(Entries taken from a collection)
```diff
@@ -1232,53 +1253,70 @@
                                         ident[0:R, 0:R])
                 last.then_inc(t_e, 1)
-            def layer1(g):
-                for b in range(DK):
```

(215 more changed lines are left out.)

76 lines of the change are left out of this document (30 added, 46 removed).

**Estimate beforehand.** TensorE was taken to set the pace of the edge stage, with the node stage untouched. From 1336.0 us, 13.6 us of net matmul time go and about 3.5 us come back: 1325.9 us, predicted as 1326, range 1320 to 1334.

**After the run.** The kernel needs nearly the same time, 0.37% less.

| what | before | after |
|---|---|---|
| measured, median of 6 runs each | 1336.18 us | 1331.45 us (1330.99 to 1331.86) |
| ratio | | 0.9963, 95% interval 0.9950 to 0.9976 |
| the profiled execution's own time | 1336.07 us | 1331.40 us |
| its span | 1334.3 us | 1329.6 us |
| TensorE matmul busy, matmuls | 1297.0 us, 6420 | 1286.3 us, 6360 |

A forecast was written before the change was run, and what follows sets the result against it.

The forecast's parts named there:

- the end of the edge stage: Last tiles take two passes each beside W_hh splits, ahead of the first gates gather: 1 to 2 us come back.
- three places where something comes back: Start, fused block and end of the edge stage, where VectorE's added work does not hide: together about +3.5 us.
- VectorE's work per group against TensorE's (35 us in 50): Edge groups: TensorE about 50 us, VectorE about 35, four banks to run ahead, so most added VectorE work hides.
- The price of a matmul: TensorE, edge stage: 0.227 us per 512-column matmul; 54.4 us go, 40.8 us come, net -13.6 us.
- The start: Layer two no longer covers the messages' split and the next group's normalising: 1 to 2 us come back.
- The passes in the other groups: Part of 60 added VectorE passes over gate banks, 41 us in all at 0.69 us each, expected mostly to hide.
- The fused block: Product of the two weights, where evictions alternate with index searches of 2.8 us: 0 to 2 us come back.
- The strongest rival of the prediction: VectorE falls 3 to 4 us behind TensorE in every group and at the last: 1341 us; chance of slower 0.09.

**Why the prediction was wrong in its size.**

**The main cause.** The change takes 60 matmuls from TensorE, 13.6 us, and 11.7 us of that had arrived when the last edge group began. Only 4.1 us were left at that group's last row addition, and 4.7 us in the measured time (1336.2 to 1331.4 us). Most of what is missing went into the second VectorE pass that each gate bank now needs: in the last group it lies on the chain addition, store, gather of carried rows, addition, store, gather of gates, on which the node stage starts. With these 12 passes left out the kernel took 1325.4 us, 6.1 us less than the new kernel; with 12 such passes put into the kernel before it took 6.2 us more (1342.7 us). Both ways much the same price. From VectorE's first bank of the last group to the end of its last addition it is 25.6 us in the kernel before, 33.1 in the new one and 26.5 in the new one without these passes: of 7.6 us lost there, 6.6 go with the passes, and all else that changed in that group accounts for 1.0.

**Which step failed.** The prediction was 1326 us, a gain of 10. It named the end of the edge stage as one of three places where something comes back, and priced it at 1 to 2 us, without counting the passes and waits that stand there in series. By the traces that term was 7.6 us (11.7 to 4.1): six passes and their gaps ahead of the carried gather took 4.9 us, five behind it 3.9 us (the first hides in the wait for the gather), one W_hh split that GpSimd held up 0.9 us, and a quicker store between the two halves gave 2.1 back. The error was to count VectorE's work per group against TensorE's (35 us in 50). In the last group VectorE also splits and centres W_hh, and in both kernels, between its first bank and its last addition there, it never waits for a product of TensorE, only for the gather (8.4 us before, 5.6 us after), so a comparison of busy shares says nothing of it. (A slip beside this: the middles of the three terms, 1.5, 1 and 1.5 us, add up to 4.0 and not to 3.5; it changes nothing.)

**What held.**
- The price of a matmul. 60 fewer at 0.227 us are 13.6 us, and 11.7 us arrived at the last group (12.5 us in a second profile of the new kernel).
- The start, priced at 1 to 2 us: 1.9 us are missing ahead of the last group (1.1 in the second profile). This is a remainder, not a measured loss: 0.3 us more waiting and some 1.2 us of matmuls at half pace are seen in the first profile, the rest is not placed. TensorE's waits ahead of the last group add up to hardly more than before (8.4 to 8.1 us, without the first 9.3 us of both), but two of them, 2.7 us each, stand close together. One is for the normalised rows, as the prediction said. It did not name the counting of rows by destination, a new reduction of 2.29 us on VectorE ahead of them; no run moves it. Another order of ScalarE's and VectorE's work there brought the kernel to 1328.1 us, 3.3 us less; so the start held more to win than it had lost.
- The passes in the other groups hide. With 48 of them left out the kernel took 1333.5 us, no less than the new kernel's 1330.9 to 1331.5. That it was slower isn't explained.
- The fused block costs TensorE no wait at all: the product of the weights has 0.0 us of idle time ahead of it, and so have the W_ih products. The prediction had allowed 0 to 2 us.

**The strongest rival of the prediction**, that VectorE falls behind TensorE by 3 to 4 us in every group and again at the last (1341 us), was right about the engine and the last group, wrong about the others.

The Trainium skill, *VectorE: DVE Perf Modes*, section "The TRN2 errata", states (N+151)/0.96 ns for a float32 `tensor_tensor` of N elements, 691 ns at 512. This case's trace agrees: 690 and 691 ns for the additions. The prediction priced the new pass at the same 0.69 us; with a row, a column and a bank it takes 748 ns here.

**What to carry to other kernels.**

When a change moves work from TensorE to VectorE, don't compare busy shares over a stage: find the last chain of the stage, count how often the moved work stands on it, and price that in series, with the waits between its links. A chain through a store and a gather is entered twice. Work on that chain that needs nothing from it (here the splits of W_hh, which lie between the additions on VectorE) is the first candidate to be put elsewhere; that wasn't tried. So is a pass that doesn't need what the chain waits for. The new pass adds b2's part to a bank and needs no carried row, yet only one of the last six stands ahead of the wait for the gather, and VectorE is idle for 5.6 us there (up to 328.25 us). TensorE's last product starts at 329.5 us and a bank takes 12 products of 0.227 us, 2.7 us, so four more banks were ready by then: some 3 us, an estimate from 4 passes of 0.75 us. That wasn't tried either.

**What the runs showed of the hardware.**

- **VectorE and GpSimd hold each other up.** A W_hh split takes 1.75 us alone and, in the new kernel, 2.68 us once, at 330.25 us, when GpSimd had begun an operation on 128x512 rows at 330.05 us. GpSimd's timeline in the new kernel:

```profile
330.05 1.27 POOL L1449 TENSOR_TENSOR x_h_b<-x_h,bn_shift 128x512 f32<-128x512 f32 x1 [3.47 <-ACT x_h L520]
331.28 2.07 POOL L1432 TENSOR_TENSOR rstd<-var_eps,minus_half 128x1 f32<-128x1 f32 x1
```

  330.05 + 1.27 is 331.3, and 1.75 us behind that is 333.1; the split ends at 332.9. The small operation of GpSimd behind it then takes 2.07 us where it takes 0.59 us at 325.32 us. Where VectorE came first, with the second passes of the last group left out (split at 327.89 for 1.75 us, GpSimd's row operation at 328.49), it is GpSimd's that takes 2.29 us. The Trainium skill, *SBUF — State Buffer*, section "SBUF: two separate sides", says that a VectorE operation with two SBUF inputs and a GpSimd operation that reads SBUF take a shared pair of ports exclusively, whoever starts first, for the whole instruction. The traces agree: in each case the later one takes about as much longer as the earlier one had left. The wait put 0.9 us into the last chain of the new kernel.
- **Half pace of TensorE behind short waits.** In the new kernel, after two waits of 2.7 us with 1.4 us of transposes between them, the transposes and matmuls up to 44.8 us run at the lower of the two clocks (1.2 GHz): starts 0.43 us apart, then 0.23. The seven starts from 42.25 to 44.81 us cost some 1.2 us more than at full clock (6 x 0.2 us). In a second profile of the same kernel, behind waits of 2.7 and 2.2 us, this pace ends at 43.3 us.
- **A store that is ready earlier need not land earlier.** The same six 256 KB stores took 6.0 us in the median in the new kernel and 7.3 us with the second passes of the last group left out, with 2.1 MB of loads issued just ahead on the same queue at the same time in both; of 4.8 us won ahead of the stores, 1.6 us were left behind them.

---

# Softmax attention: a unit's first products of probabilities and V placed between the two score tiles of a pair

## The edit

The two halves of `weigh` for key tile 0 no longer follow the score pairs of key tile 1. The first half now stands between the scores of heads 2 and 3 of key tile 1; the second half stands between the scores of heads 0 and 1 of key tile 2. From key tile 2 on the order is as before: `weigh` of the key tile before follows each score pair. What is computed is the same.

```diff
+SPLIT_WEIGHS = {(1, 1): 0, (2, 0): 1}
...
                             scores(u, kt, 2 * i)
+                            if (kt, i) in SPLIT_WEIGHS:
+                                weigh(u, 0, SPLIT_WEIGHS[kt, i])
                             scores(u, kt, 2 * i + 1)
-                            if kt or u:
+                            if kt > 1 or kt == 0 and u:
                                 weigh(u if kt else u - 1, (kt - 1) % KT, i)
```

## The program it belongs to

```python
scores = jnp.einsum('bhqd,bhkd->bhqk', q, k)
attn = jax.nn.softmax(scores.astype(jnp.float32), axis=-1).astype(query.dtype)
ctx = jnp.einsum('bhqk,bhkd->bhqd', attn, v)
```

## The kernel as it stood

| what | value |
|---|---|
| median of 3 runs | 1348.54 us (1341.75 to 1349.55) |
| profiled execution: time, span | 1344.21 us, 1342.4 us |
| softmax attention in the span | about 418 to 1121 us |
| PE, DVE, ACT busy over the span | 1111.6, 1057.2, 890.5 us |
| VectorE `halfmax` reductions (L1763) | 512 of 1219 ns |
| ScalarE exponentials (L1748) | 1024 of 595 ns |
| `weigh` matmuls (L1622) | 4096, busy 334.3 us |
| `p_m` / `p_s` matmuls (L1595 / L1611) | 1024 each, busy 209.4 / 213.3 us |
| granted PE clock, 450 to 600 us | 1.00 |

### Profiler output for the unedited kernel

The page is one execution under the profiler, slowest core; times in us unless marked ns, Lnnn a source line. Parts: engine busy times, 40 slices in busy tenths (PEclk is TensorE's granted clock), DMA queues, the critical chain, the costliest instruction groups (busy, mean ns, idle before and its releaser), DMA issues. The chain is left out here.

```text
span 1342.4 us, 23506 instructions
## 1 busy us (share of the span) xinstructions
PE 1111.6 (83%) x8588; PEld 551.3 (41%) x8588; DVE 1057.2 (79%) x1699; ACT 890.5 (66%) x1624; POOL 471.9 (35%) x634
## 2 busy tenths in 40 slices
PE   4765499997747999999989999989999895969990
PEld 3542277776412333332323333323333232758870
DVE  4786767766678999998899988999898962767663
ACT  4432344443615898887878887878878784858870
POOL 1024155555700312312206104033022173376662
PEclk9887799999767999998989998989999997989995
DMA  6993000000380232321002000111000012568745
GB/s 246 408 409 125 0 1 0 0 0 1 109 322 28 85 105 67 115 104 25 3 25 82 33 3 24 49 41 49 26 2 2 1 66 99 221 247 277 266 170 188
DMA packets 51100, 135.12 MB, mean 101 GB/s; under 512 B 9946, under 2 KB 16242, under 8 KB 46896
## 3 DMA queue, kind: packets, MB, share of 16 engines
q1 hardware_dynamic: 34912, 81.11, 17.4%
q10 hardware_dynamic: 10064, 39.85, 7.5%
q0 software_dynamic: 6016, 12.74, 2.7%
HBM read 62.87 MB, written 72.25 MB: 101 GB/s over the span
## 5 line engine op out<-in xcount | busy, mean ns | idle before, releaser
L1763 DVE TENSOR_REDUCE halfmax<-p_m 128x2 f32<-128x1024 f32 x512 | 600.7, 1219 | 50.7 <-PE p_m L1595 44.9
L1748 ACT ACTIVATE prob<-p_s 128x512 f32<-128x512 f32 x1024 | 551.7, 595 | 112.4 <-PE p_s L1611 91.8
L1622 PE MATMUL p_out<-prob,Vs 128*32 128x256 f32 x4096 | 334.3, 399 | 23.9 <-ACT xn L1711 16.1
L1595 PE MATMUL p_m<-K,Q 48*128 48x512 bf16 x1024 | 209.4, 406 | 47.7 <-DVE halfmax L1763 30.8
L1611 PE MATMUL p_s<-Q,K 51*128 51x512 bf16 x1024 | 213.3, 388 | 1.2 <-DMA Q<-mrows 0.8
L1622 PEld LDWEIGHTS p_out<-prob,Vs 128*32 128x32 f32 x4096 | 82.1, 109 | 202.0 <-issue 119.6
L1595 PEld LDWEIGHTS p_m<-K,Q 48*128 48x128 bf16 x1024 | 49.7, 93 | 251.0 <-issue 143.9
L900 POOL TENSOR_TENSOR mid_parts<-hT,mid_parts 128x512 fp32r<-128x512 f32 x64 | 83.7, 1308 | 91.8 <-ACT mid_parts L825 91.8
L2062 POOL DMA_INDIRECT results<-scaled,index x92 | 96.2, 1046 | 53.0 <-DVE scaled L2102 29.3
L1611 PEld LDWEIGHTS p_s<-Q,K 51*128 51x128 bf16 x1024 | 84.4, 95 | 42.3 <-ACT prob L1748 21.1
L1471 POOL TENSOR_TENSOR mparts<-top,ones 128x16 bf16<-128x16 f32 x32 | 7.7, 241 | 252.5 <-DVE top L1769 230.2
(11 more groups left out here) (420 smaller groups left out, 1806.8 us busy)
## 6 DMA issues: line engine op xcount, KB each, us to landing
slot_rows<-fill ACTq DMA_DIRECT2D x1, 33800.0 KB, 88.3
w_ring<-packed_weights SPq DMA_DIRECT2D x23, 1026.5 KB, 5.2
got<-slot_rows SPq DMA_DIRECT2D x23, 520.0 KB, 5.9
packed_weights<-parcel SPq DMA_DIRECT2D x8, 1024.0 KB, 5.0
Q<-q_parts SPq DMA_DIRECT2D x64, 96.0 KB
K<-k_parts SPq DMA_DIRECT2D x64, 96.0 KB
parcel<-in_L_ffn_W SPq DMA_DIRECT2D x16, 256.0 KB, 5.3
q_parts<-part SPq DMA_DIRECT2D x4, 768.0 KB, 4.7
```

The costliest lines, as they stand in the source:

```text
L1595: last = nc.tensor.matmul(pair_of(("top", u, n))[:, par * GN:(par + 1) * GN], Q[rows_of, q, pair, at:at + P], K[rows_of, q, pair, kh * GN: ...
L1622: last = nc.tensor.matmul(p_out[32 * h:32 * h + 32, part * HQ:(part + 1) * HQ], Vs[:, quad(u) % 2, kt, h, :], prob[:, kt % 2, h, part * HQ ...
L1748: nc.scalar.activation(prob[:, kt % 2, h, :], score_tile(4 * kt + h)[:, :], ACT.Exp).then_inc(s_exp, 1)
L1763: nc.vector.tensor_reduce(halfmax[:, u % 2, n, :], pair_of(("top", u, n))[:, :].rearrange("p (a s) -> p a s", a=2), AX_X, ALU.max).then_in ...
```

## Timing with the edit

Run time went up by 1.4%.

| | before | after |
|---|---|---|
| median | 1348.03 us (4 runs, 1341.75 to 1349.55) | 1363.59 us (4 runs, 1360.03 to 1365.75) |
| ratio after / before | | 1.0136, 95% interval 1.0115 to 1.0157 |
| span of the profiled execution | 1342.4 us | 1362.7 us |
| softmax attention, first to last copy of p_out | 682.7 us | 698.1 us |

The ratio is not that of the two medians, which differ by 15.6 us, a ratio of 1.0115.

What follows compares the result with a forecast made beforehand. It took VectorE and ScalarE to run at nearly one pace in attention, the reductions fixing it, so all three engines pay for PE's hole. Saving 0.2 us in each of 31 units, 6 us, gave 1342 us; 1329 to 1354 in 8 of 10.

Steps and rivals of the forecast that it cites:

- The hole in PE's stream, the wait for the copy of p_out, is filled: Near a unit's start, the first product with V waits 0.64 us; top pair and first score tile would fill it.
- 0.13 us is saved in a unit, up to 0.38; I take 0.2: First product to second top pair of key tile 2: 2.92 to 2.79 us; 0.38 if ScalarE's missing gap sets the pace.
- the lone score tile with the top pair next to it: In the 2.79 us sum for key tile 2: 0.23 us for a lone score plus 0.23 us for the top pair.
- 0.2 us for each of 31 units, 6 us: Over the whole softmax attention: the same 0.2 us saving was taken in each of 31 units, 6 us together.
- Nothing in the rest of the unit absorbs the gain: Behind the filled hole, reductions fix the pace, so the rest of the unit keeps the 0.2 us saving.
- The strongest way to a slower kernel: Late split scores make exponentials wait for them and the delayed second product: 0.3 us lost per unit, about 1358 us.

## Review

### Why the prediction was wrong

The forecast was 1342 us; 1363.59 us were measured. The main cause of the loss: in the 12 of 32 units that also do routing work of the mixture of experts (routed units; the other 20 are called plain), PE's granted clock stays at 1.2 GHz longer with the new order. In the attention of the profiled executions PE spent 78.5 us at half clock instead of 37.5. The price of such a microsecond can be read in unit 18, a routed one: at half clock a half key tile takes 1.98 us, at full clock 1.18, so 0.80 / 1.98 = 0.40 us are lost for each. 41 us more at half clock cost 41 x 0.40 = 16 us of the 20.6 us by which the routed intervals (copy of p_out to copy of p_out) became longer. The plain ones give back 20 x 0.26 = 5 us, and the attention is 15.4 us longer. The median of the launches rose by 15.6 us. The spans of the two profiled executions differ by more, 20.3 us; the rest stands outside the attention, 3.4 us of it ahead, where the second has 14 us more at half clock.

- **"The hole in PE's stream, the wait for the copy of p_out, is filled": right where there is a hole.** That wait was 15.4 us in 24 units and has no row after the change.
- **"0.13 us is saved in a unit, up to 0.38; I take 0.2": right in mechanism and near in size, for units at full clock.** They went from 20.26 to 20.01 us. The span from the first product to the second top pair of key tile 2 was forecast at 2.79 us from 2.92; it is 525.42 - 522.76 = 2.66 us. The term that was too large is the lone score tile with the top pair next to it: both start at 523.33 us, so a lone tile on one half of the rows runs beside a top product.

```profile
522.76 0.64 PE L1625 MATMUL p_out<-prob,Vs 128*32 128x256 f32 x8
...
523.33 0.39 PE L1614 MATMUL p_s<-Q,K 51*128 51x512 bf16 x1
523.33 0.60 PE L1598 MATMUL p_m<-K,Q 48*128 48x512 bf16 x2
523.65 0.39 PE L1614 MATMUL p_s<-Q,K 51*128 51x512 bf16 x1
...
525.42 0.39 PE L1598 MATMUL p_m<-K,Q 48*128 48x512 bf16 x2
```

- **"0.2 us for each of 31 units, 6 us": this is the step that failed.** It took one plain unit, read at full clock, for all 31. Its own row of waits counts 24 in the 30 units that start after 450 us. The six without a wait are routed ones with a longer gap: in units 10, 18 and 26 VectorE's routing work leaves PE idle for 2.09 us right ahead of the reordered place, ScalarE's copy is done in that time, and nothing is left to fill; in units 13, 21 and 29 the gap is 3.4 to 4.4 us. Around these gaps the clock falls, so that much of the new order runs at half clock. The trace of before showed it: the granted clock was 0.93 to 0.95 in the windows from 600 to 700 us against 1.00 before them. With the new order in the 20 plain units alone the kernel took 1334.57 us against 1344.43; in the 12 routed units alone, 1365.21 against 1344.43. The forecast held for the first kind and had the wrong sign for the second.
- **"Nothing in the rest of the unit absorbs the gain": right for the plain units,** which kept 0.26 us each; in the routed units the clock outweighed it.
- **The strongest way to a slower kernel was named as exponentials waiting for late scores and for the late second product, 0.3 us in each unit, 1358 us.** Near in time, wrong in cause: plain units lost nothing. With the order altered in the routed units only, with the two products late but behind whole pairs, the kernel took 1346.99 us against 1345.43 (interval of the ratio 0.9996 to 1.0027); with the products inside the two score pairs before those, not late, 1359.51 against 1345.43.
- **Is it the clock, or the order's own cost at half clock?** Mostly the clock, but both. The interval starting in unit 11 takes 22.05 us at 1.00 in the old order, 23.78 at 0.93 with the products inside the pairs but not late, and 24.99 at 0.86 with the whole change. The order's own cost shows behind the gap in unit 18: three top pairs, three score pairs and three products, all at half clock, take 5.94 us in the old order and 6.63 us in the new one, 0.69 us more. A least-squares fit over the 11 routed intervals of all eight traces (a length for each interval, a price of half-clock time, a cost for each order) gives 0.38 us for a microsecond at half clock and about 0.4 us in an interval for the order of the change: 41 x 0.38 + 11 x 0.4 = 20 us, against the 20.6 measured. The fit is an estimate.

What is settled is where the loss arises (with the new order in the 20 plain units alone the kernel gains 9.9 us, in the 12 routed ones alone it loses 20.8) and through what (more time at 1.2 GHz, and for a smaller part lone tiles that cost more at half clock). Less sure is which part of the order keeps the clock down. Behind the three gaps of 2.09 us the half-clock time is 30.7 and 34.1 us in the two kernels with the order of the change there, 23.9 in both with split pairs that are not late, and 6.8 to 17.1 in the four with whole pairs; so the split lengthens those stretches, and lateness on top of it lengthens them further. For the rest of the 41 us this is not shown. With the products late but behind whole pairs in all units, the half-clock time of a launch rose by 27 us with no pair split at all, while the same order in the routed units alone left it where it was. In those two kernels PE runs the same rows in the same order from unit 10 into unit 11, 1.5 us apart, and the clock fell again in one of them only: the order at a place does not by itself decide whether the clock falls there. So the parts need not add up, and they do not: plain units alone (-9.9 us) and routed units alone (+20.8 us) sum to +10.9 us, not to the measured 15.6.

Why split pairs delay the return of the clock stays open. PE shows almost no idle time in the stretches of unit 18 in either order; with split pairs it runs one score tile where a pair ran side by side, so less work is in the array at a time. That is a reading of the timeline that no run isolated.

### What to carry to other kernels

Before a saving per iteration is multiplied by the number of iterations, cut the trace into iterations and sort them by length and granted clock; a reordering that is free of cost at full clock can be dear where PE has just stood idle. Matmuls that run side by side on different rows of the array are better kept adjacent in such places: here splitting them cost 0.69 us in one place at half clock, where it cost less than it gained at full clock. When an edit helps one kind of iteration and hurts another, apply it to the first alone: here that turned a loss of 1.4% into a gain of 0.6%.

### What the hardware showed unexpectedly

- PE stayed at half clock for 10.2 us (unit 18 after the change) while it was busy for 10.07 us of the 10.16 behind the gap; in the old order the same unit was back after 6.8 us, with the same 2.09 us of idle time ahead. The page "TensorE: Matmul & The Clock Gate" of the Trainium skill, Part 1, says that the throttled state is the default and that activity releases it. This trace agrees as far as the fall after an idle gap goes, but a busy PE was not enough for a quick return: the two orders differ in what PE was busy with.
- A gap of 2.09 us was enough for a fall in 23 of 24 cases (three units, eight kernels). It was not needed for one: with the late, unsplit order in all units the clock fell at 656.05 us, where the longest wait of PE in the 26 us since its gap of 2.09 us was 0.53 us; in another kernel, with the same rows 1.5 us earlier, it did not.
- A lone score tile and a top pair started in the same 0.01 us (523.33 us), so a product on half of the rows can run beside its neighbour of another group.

*Prompt*. Once the line with "1286.3 us, 6360 |" is found in the records above, print exactly that line and every line after it through the line with "in its size.**".

*Answer space*.
| TensorE matmul busy, matmuls | 1297.0 us, 6420 | 1286.3 us, 6360 |

A forecast was written before the change was run, and what follows sets the result against it.

The forecast's parts named there:

- the end of the edge stage: Last tiles take two passes each beside W_hh splits, ahead of the first gates gather: 1 to 2 us come back.
- three places where something comes back: Start, fused block and end of the edge stage, where VectorE's added work does not hide: together about +3.5 us.
- VectorE's work per group against TensorE's (35 us in 50): Edge groups: TensorE about 50 us, VectorE about 35, four banks to run ahead, so most added VectorE work hides.
- The price of a matmul: TensorE, edge stage: 0.227 us per 512-column matmul; 54.4 us go, 40.8 us come, net -13.6 us.
- The start: Layer two no longer covers the messages' split and the next group's normalising: 1 to 2 us come back.
- The passes in the other groups: Part of 60 added VectorE passes over gate banks, 41 us in all at 0.69 us each, expected mostly to hide.
- The fused block: Product of the two weights, where evictions alternate with index searches of 2.8 us: 0 to 2 us come back.
- The strongest rival of the prediction: VectorE falls 3 to 4 us behind TensorE in every group and at the last: 1341 us; chance of slower 0.09.

**Why the prediction was wrong in its size.**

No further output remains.